Stacy Ziebell works for the London-based women's charity, Eaves, as a support worker at detention centres and prisons

Yesterday was Anti-Slavery Day; a day to raise awareness to end modern day slavery in the UK and around the world. 

If you looked at the media coverage yesterday, you would have been painted a picture of the UK winning the fight against human trafficking with victims being given the support and protection they deserve. Amidst all the coverage of policemen storming into brothels and rescuing children and women from horrible circumstances, a darker more silent story has been left untold.

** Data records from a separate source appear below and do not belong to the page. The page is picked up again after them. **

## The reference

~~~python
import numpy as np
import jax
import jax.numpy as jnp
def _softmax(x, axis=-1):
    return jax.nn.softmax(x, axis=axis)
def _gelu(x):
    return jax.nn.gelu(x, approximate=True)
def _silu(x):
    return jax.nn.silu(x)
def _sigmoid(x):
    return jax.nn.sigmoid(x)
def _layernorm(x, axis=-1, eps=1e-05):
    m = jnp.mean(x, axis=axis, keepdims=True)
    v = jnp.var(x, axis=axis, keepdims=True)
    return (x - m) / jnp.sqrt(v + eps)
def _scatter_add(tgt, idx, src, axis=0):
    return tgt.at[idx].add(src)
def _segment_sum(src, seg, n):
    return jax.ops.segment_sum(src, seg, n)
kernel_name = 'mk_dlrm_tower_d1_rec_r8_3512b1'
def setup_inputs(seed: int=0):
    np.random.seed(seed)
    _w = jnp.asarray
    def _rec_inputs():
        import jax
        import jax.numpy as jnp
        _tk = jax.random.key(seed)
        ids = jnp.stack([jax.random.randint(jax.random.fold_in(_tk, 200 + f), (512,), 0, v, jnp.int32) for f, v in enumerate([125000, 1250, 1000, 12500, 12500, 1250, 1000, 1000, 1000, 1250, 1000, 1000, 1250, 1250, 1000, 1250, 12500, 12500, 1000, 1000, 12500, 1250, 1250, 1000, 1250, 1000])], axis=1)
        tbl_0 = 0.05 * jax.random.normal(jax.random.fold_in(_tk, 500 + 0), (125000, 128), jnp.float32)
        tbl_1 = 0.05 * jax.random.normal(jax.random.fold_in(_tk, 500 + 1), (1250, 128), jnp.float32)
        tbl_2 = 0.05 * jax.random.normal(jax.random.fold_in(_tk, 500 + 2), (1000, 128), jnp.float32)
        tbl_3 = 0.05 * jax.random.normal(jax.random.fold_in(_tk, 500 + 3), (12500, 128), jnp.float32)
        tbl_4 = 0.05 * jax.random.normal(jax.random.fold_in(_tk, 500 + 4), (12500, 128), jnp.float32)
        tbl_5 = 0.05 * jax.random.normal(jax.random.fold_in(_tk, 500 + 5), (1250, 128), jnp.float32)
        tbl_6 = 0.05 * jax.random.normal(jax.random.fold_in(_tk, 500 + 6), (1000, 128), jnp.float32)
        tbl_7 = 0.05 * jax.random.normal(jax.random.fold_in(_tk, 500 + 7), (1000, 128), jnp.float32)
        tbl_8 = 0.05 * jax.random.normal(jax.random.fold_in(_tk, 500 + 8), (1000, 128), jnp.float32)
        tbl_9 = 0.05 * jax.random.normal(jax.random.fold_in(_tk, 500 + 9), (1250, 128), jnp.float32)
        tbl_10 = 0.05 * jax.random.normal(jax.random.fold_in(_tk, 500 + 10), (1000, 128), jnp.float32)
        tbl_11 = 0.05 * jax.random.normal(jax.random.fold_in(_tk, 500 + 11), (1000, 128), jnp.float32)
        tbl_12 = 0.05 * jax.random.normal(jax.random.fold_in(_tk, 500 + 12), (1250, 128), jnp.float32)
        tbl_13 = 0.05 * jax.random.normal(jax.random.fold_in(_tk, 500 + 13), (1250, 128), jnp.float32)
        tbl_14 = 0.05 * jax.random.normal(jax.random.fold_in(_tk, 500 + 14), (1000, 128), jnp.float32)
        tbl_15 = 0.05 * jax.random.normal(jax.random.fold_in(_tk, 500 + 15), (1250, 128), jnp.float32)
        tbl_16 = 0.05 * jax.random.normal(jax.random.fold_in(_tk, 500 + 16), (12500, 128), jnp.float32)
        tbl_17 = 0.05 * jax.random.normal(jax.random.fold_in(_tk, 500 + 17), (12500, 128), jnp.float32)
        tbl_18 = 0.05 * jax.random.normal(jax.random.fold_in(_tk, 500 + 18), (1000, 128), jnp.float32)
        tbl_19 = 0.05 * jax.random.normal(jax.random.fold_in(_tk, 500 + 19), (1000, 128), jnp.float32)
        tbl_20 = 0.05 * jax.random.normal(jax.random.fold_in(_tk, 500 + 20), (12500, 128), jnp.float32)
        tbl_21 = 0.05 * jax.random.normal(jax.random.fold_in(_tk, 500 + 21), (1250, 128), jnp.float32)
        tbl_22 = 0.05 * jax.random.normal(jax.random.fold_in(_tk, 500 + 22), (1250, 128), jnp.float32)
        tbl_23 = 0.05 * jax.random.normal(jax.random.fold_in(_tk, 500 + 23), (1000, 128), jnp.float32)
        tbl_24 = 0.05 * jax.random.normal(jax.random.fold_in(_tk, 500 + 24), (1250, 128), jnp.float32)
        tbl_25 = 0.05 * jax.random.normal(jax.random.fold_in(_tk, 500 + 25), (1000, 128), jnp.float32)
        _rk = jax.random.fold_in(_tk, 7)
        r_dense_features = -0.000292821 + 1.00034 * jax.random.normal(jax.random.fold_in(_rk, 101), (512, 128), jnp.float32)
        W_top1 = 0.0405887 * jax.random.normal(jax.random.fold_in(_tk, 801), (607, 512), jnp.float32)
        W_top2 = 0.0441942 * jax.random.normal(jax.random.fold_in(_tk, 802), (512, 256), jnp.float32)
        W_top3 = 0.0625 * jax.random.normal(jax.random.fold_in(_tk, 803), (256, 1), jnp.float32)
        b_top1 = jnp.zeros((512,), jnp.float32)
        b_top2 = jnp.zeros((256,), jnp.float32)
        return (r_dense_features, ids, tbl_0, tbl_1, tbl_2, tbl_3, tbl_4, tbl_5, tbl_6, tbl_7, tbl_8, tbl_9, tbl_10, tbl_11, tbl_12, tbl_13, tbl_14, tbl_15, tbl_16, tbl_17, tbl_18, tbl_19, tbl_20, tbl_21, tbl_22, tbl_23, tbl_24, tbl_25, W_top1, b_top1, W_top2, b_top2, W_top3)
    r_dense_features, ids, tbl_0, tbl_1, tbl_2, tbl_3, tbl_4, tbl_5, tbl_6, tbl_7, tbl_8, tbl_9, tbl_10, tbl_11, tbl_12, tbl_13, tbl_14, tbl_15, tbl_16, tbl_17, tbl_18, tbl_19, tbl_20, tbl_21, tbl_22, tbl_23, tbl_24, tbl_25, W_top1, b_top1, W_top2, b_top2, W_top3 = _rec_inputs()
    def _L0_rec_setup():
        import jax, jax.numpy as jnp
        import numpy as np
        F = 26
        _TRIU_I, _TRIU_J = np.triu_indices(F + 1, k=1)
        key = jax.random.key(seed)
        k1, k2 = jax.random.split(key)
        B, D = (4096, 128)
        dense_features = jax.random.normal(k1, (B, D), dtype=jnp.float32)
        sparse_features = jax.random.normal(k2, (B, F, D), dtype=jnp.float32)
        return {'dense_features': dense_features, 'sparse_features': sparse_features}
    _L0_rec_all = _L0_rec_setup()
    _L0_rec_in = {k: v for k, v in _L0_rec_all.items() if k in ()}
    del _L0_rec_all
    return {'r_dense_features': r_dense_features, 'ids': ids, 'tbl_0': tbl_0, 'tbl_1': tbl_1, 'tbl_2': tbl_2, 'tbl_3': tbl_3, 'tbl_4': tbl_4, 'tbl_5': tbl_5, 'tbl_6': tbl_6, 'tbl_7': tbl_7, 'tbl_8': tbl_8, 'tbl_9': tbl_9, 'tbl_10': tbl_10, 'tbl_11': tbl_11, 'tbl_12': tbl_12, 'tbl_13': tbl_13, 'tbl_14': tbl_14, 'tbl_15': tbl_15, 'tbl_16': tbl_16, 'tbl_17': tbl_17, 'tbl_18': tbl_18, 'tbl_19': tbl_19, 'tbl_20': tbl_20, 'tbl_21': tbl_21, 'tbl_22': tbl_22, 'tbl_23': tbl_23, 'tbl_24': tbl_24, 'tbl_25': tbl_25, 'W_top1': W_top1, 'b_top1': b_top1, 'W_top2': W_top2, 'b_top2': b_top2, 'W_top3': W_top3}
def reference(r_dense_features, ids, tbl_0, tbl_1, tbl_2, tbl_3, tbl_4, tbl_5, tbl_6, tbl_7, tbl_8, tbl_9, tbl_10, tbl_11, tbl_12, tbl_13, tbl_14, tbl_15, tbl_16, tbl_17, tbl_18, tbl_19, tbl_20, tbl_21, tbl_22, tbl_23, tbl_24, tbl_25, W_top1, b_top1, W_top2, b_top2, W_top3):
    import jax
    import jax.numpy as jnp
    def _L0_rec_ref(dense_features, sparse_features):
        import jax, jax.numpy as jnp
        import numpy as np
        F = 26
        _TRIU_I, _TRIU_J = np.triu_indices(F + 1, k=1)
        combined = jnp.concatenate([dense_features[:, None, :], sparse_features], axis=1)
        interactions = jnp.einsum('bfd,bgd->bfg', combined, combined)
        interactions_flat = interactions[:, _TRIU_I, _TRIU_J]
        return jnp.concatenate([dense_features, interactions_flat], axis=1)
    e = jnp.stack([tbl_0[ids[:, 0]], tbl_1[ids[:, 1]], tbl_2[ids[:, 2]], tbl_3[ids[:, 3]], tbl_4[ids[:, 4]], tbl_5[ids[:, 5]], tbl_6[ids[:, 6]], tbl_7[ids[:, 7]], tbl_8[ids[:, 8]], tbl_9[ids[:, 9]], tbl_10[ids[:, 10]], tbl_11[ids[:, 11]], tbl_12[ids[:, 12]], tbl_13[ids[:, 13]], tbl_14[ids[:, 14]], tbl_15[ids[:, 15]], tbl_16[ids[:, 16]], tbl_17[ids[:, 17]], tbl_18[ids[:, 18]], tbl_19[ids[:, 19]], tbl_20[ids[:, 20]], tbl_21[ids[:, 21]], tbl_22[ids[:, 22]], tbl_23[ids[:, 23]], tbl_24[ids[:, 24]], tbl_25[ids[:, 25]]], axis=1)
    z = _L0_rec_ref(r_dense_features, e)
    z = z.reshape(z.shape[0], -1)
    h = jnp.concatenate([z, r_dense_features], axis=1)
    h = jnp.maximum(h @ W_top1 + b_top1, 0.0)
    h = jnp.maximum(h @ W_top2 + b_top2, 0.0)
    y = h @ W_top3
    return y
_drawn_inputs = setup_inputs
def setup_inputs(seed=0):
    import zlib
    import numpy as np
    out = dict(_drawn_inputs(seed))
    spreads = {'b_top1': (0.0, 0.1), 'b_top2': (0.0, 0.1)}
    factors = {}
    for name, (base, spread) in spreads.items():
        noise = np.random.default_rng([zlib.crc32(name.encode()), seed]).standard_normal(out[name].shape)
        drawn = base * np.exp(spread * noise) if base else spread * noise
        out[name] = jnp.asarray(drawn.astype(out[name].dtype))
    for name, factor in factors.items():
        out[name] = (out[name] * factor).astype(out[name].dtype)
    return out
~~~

It begins in the less conspicuous surroundings of a bail hearing where I, a support worker at Eaves’ Poppy Project, was supporting Kim*, a woman who the Government has formally identified as a potential victim of trafficking. It was here that I witnessed one of the biggest travesties of justice.

It seems that there is a ‘right kind’ of victim of trafficking and absurdly Kim did not fit that profile.

Her story is similar to many others trafficked into the UK. Kim was made promises of a new and better life in the UK working as an interpreter, but upon arrival she was forced to do unpaid domestic work and was used as a sex slave. Kim was not permitted to leave the house unless accompanied by men from the gang who were controlling her. She was arrested along with her exploiters when the police raided two houses belonging to the gang, one of which was used for cannabis cultivation.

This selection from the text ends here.